À l’autre bout du spectre, l’historien néo-zélandais John G. A. Pocock publie en 1985 un recueil d’articles dans lequel il examine à nouveaux frais l’interaction complexe entre la problématique ancienne des vertus et celle du commerce moderne1. Sa conclusion est nette  : l’émergence de la «  société commerçante  » moderne (commercial society) n’efface pas la figure active du citoyen antique, réinvestie par l’humanisme civique des cités italiennes du Moyen Âge et de la Renaissance  ; elle ne sanctifie pas la montée du «  bourgeois  » libéral (homo economicus de l’individualisme possessif) en tous points opposé au «  républicain  », capables de vertus éthiques et politiques. Vertus et commerce sont deux langages politiques qui ne se substituent pas historiquement l’un à l’autre, des Anciens aux Modernes, mais se reconfigurent mutuellement selon les époques. Quelque chose comme un «  humanisme commercial  » n’est en ce sens pas impensable en modernité, et les discours d’économie politique pourraient bien contenir in nuce des philosophies politiques à part entière.

Maxence Brischoux hérite de ces deux lignes de réflexion binaires (commerce vs guerre  ; commerce vs vertu) mais pour les conjoindre en une problématique ternaire  : vertu, commerce et force. Autrement dit, il appartient à cette famille de philosophes politiques qui fait un sort tout particulier à l’économique sans pour autant diluer le politique (régime et relations internationales) dans le travers économiciste des Modernes, et sans oublier non plus l’antique questionnement sur les vertus comme condition de possibilité éthique des libertés et des équilibres politiques. Son point de départ est une réflexion sur le «  commerce  » chez les Anciens comparativement aux Modernes.

Vertus et commerce sont deux langages politiques qui ne se substituent pas historiquement l’un à l’autre, des Anciens aux Modernes, mais se reconfigurent mutuellement selon les époques.

ALEXANDRE ESCUDIER

Les Anciens, à tout le moins Platon, font du commerce – et du désir sous-jacent de richesse – un double facteur de division de la communauté politique (p. 23 sq.). Il est un puissant facteur de division interne en ce qu’il rend possible la constitution de groupes sociaux aux aspirations et intérêts dissemblables  ; la concorde et l’amitié civique entre égaux s’en trouvent menacées. L’économie est par ailleurs une incitation à la prédation externe pour toute communauté politique dès lors qu’elle s’imagine des besoins superflus, rapidement assouvissables ailleurs en faisant usage de la force. La guerre interne et la guerre externe menacent. Face à ce double danger belligène de l’économique, la solution s’impose d’elle-même  : d’une part, il convient de modérer ses besoins par les vertus de sorte à ce que les groupes sociaux en interne et les communautés politiques à l’externe ne s’adonnent pas à des aventures belliqueuses, et d’autre part il faut satisfaire aux fondamentaux de la prospérité économique de sorte à juguler l’extrême pauvreté en interne et la (toujours possible) perte d’indépendance externe. L’équilibre prudentiel entre ces deux impératifs est difficile à tenir, mais il est le garant véritable de la vertu de justice.

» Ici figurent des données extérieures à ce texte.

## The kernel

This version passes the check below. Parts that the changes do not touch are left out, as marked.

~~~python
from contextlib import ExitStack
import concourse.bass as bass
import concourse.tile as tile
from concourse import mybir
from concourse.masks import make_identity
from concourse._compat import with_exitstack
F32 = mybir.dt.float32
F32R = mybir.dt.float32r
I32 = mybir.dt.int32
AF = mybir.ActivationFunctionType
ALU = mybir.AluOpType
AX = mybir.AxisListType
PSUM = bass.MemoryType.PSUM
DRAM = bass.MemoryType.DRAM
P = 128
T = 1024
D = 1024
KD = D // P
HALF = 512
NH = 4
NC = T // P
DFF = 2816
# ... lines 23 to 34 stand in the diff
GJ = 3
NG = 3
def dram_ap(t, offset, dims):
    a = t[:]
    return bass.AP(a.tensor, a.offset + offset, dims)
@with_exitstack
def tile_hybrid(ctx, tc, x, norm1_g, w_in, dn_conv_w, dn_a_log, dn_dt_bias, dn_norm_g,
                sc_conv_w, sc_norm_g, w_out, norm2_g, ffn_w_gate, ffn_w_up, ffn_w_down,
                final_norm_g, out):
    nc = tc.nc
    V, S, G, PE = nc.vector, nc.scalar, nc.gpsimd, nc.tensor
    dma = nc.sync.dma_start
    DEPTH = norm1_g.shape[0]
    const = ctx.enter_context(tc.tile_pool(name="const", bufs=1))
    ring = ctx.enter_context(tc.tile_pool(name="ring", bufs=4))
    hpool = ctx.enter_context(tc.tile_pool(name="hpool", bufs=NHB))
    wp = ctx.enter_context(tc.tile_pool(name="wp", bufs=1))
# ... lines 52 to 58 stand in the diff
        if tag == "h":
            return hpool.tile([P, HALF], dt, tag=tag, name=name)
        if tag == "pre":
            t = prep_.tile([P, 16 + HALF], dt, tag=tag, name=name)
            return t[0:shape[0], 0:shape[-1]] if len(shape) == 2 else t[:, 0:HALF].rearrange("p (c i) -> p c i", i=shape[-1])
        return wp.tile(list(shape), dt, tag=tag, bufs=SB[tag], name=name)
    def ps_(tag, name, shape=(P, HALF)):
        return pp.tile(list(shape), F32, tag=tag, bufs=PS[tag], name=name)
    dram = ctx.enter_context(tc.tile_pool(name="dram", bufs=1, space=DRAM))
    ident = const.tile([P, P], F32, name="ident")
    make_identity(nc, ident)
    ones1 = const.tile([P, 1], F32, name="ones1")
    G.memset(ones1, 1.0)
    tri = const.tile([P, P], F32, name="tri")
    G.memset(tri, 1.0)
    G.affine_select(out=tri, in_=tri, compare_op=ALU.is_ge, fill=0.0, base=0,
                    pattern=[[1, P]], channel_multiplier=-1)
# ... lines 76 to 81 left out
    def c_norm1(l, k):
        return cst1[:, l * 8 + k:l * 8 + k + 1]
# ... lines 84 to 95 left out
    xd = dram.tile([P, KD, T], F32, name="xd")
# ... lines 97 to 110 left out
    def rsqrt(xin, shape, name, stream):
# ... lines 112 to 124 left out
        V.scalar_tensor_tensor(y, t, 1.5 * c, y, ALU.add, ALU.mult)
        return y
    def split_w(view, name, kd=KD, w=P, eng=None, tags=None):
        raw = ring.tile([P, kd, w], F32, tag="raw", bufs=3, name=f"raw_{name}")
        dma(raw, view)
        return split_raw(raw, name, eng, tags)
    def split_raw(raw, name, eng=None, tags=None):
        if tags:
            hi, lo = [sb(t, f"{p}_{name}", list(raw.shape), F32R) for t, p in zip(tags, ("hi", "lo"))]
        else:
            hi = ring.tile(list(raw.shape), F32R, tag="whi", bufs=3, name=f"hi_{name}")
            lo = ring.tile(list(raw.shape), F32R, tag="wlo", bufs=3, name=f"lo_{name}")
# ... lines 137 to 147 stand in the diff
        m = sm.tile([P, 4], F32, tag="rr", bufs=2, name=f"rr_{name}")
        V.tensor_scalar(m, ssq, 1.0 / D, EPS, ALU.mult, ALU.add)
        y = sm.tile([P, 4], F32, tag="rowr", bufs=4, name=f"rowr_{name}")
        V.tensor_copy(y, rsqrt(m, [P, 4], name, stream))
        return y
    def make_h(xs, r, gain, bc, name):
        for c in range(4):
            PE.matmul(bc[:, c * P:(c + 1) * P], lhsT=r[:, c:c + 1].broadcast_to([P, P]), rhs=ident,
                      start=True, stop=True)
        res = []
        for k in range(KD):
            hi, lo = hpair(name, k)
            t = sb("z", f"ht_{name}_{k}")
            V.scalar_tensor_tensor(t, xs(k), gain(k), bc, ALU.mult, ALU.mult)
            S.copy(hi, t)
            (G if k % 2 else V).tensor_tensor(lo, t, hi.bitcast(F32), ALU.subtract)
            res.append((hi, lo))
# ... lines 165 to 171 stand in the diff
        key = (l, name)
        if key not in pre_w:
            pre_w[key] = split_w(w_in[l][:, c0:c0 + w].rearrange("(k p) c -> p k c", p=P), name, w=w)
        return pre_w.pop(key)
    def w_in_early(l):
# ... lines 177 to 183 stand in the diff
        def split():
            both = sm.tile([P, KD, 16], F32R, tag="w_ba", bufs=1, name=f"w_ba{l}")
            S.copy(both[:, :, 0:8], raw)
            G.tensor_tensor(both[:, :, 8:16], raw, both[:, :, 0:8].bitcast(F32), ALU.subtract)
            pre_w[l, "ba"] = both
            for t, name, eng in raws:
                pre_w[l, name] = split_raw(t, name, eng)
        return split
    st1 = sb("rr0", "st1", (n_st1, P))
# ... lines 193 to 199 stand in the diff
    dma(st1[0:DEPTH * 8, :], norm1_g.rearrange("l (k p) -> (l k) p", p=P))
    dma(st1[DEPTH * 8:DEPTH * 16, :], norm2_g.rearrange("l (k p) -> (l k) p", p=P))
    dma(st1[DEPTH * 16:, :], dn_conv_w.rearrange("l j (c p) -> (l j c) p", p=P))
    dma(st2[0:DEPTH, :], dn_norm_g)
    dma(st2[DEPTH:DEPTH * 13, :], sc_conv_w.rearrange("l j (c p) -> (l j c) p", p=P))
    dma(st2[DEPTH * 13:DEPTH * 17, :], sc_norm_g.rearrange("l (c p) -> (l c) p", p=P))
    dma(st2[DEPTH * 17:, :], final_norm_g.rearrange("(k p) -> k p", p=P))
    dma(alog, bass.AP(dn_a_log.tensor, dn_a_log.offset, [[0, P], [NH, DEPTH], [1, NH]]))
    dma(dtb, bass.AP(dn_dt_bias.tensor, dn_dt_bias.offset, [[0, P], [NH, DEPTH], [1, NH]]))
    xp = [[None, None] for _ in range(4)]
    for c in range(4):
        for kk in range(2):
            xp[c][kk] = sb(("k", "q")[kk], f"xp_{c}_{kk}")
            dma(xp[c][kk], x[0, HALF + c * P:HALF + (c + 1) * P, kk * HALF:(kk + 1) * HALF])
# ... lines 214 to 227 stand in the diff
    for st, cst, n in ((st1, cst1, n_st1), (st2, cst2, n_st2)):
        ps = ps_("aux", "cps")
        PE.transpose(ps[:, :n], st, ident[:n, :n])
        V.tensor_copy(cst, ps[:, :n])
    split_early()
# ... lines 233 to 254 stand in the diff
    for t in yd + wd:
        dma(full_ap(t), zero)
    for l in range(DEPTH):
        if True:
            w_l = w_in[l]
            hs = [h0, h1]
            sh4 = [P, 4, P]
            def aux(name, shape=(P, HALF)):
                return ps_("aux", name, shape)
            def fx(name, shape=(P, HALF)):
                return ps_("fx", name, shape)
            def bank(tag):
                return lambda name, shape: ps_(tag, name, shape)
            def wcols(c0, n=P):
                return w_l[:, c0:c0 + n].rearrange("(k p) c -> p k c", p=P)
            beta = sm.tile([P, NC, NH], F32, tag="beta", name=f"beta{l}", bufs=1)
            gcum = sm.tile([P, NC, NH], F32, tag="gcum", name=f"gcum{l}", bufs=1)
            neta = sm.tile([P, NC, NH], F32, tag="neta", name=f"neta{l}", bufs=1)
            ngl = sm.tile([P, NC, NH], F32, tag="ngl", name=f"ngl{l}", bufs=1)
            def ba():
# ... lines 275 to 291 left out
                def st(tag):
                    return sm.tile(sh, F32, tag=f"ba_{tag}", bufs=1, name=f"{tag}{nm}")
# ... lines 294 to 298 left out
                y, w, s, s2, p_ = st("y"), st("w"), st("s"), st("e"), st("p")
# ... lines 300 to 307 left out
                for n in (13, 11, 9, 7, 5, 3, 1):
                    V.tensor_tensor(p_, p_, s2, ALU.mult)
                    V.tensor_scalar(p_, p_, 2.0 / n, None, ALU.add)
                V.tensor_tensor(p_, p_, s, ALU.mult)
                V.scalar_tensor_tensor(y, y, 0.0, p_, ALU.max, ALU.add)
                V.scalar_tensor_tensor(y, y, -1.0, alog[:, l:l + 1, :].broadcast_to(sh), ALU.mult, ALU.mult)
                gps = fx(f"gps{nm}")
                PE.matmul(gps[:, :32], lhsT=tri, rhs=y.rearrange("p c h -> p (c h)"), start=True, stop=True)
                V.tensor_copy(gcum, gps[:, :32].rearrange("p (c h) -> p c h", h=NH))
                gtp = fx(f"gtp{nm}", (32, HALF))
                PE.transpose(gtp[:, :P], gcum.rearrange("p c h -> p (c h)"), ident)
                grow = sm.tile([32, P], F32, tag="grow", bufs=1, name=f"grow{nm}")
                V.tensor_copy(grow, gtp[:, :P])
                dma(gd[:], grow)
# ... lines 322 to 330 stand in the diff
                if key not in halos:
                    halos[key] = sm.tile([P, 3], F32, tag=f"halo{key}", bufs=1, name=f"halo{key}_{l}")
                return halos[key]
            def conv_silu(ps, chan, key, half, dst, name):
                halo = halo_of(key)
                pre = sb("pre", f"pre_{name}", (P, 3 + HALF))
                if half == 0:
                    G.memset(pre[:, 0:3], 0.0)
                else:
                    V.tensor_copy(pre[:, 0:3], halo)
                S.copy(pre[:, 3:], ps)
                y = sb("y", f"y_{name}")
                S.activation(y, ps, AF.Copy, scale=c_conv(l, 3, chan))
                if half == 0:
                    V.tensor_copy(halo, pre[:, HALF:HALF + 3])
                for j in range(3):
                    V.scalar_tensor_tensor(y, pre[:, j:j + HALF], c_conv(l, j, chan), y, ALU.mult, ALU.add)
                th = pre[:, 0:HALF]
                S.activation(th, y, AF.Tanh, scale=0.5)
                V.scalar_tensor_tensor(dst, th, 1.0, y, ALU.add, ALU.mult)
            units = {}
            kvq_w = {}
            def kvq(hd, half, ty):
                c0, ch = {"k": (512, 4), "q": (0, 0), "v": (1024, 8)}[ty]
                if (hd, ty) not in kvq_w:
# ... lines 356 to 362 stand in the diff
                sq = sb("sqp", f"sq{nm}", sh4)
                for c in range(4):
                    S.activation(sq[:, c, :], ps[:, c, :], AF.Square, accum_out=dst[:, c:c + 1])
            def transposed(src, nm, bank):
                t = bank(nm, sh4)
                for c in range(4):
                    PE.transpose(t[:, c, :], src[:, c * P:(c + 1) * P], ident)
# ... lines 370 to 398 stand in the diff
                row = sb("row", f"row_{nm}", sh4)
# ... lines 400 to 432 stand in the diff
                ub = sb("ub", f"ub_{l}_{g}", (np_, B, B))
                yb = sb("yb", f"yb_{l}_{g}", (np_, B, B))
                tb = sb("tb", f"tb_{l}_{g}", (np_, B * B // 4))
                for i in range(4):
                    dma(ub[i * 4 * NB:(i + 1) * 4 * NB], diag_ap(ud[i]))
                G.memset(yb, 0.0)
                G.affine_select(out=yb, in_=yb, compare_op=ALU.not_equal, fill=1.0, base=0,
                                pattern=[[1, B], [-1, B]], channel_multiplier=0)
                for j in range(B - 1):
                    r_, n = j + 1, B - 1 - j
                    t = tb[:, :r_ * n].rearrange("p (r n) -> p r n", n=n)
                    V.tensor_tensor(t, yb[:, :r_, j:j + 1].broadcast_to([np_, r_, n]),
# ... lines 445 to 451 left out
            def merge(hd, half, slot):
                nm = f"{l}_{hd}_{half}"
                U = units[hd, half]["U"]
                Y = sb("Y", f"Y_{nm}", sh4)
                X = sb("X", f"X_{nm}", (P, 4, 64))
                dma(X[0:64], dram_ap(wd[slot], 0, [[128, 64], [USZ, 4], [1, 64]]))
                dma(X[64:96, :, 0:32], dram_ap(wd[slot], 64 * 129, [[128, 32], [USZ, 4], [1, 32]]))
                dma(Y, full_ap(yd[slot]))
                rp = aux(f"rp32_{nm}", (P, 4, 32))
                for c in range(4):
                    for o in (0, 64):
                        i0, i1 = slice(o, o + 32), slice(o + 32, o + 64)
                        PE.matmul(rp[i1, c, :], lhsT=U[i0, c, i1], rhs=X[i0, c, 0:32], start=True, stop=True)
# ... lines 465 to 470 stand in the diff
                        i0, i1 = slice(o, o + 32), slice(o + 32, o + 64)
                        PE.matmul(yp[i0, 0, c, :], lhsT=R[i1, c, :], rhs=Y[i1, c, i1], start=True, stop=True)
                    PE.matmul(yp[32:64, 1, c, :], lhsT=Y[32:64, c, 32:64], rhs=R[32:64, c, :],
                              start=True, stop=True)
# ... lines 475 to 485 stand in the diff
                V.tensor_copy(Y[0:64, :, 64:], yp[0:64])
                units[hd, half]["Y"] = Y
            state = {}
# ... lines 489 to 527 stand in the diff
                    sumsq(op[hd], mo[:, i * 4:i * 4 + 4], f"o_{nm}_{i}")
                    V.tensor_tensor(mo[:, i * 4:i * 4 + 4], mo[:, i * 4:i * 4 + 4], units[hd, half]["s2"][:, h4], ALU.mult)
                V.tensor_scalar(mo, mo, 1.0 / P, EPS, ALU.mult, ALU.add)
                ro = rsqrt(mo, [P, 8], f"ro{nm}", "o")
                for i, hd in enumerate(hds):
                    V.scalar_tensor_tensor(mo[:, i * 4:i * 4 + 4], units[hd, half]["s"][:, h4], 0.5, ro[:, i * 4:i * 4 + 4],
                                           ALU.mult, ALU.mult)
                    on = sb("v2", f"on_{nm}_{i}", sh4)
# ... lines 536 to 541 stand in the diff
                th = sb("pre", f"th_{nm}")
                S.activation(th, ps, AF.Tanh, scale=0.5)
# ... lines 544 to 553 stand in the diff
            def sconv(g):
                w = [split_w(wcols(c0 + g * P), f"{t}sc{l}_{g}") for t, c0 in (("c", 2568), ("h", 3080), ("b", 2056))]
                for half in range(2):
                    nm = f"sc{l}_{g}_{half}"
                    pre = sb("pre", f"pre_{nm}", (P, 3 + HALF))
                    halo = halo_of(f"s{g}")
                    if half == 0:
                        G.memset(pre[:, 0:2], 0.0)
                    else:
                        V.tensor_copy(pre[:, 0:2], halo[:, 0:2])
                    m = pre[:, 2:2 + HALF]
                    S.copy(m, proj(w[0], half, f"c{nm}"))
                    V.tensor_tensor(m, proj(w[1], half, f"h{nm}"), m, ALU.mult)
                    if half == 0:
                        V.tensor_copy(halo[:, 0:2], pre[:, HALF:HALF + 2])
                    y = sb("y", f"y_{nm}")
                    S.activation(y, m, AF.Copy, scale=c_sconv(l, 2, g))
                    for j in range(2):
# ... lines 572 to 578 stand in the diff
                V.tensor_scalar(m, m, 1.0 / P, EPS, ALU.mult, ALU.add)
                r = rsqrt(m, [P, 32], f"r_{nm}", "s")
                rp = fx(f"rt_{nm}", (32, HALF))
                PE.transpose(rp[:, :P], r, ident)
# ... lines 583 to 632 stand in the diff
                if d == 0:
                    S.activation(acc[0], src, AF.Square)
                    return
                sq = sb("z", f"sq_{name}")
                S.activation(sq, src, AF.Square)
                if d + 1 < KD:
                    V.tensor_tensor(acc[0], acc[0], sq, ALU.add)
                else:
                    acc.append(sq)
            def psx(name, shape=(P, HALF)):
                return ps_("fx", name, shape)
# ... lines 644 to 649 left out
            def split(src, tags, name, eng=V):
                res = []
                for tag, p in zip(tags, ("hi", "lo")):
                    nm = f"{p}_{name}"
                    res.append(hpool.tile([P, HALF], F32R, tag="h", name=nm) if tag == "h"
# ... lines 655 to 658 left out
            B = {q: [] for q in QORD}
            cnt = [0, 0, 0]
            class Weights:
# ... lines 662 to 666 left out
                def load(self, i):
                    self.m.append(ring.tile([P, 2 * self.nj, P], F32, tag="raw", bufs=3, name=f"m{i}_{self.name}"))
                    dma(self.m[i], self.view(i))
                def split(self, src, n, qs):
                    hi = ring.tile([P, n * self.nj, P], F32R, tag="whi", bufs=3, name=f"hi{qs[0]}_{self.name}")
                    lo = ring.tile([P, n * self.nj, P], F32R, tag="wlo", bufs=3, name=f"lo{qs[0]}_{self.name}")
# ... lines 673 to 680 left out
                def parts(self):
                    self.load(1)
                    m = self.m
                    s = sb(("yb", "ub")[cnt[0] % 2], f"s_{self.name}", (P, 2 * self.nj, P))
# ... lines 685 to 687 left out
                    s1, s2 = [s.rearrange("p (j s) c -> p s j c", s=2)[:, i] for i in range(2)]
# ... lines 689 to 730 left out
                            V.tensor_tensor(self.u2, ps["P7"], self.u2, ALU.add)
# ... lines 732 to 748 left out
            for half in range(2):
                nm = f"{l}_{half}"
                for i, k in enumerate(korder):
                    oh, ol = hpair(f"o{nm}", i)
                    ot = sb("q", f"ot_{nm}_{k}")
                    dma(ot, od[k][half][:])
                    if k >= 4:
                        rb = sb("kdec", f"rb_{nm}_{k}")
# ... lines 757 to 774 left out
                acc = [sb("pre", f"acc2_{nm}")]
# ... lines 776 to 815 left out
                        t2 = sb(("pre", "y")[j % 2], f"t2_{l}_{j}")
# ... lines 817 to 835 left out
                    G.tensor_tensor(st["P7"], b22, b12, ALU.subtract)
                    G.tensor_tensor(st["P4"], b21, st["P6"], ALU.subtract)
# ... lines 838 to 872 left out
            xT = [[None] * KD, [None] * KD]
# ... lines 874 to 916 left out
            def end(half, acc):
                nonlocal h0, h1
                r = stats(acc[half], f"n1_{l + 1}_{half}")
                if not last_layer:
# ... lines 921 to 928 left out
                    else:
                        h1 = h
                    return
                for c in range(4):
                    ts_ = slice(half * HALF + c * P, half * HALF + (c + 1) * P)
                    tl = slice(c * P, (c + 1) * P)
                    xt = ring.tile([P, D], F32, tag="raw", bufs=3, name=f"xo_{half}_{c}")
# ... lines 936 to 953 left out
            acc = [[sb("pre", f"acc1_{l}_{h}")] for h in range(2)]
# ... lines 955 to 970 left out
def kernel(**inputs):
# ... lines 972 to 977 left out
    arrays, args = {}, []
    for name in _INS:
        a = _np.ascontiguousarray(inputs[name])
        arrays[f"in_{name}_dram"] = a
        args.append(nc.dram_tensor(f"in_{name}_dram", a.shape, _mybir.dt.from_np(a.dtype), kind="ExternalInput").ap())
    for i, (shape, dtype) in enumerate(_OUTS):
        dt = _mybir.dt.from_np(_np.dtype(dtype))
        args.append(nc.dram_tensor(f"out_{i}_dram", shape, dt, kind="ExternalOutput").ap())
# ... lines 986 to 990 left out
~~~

Les Modernes – Maxence Brischoux revient sur cette histoire des idées – font l’hypothèse inverse et valorisent le commerce (p. 31 sq.). Tout d’abord, il devient à leurs yeux un véritable facteur de paix en ce qu’il sert les intérêts mutuels des nations, et encapsulent les uns dans les autres les intérêts bien compris des groupes sociaux dirigeants, davantage que les autres en position de peser sur le débat politique interne de chaque communauté politique. L’effet de modération sur les relations internationales est bénéfique à tous. En second lieu, le commerce favorise l’intégration transnationale  : les flux économiques internationaux donnent lieu à un maillage du monde par l’intermédiaire d’acteurs en tous genres (commerçants, diasporas, banquiers, consuls, missionnaires, etc.) qui produisent une intégration de la vie de relations des nations (amitiés, mariages, naissances, etc.). Les expériences sociales et culturelles s’hybrident les unes les autres  ; les préjugés s’en trouvent décentrés et la connaissance de soi s’accroît par la comparaison interculturelle aux grès des contacts et flux transnationaux.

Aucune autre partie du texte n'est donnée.